柳茶脸色一变:“可你养了他们这么多年!现在说不认就不认了?”
“我养他们,是因为当年我以为他们是我的。”楚重楼一字一句地说,“现在我知道了真相,你觉得我还会继续当这个冤大头吗?”
“你……”柳茶气得发抖,“楚重楼,你别忘了,当年要不是我嫁给你,你能有今天?”
“今天?”楚重楼环顾这间简陋的诊室,“今天的我,是平反归来的中医大夫。而这一切,跟你柳茶有什么关系?”
话说到这里,已经没什么好谈的了。柳茶摔门而去,楚枫楚桃跟在她身后,从头到尾没看楚重楼一眼。
诊室里重新安静下来。楚重楼坐在黑暗里,一动不动。
很久,他才站起身,走到药柜前,拉开一个抽屉。里面有一个相框,是很多年前的全家福——他,柳茶,楚樟,楚枫,楚桃。照片上的每个人都笑着,好像真是一家人。

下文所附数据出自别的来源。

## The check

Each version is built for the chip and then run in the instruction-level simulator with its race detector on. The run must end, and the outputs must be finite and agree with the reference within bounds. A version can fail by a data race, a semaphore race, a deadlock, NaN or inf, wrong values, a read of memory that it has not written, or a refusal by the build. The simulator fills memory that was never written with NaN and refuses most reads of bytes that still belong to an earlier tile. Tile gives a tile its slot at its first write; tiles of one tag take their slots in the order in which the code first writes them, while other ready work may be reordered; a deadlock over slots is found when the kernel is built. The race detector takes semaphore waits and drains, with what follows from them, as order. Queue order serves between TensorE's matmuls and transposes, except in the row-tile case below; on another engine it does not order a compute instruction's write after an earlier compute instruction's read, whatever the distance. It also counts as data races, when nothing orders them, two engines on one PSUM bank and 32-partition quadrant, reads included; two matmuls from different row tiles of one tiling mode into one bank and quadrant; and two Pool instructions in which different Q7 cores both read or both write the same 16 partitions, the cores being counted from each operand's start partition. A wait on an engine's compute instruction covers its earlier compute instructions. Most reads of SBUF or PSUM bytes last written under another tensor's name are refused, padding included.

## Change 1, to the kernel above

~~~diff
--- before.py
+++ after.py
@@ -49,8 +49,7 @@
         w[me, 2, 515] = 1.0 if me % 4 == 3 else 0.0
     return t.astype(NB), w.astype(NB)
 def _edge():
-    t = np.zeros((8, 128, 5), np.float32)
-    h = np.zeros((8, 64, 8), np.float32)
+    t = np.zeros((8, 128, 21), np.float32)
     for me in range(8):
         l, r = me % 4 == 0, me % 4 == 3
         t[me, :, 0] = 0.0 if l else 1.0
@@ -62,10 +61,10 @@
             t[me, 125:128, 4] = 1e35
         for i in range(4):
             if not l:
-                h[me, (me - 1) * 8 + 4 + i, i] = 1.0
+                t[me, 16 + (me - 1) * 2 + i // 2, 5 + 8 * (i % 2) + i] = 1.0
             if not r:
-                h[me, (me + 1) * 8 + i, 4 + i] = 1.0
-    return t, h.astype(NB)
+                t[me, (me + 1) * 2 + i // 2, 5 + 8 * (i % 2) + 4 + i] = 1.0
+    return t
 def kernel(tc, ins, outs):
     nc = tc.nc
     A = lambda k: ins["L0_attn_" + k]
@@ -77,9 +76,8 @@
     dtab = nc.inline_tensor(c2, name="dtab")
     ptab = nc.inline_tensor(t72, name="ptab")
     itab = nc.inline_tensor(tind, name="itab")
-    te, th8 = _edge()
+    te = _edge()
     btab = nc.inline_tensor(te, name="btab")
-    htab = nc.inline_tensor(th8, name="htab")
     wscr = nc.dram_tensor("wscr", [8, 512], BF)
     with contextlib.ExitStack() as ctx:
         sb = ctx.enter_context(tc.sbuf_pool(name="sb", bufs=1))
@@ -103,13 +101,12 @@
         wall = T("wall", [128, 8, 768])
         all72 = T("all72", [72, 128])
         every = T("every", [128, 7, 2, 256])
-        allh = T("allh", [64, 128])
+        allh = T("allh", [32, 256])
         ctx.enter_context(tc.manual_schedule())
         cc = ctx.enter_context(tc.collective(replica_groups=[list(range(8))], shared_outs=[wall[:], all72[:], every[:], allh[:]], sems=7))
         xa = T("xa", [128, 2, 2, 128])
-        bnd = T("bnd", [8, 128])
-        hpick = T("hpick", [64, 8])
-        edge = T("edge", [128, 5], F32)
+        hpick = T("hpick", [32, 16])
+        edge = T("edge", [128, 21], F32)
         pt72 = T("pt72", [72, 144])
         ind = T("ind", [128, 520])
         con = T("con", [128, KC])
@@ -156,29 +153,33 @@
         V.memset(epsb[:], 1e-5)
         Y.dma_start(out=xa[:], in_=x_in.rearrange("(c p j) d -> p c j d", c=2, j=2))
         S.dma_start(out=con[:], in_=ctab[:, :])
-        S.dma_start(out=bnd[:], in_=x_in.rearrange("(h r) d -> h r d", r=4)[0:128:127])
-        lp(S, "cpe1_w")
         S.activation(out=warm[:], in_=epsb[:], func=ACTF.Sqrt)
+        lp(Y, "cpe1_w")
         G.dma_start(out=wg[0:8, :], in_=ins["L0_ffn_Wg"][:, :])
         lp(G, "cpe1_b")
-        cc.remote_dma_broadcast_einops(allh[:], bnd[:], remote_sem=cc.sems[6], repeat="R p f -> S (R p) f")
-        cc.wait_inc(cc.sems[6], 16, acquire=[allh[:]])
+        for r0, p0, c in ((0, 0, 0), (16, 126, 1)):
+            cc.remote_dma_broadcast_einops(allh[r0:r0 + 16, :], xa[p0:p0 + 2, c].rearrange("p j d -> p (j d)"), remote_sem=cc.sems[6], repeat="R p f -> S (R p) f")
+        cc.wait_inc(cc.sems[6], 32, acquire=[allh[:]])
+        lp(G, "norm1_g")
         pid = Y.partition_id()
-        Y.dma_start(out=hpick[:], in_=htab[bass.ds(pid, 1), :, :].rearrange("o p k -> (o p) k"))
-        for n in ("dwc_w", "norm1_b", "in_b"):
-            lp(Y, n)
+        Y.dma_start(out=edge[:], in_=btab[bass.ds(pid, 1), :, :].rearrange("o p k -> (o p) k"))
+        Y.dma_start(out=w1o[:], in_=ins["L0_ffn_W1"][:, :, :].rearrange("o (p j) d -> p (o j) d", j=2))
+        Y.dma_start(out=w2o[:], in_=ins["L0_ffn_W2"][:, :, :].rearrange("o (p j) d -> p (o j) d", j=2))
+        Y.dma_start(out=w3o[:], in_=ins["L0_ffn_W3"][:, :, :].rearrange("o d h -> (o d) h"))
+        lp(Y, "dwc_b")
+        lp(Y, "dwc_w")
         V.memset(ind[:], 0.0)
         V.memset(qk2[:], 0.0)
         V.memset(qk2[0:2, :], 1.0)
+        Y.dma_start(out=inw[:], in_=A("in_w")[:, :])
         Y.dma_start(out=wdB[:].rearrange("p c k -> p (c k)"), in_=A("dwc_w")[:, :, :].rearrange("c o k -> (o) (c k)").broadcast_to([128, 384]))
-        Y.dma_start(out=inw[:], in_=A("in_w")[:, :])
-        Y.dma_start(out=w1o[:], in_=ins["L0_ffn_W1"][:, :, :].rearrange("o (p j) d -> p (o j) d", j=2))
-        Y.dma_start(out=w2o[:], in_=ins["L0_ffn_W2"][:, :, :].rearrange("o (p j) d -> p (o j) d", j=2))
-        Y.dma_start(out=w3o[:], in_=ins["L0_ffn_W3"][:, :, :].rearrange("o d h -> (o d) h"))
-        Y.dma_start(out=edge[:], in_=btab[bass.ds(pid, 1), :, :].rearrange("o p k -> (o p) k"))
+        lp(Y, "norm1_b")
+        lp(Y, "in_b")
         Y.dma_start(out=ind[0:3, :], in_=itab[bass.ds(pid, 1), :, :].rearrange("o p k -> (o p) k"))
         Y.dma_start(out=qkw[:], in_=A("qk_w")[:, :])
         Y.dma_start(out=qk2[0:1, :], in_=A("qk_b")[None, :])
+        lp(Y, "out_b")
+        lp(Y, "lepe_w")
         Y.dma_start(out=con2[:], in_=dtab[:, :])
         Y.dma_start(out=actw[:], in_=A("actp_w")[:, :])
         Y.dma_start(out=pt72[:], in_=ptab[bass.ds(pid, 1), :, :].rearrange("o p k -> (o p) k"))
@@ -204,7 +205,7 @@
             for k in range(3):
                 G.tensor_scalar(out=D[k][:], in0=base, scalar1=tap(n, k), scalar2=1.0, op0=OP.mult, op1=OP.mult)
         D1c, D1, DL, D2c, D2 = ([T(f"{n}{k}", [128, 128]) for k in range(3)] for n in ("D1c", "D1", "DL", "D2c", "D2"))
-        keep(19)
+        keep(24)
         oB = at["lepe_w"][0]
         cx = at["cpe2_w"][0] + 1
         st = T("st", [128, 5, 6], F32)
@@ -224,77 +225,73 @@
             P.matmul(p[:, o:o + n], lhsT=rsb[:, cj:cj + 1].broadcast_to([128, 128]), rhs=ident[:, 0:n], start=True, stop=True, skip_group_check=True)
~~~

楚重楼拿起相框,看了很久,然后打开玻璃,把照片抽出来,慢慢撕成两半。
一半是他和楚樟,一半是柳茶和那两个孩子。
撕开的时候,心还是会疼。毕竟二十年,不是二十天。
但他知道,该了断的,总要了断。
从今天起,他的亲人只有楚樟,只有芳菲和方傲。
至于其他的……都过去了。
窗外,钢厂的夜班开始了,机器轰鸣声隐约传来。楚重楼关掉诊室的灯,锁上门,走进夜色里。
路灯把他的影子拉得很长,很长。
这个夏天,有的人在结束旧阶段,有的人在开启新旅程。有的人在斩断过去,有的人在拥抱未来。
但无论如何,生活都在继续。
就像钢厂那永不停歇的机器,就像日出日落,就像四季轮回。
每个人都在自己的轨道上,向前,向前。
走向那个未知的,但必须面对的明天。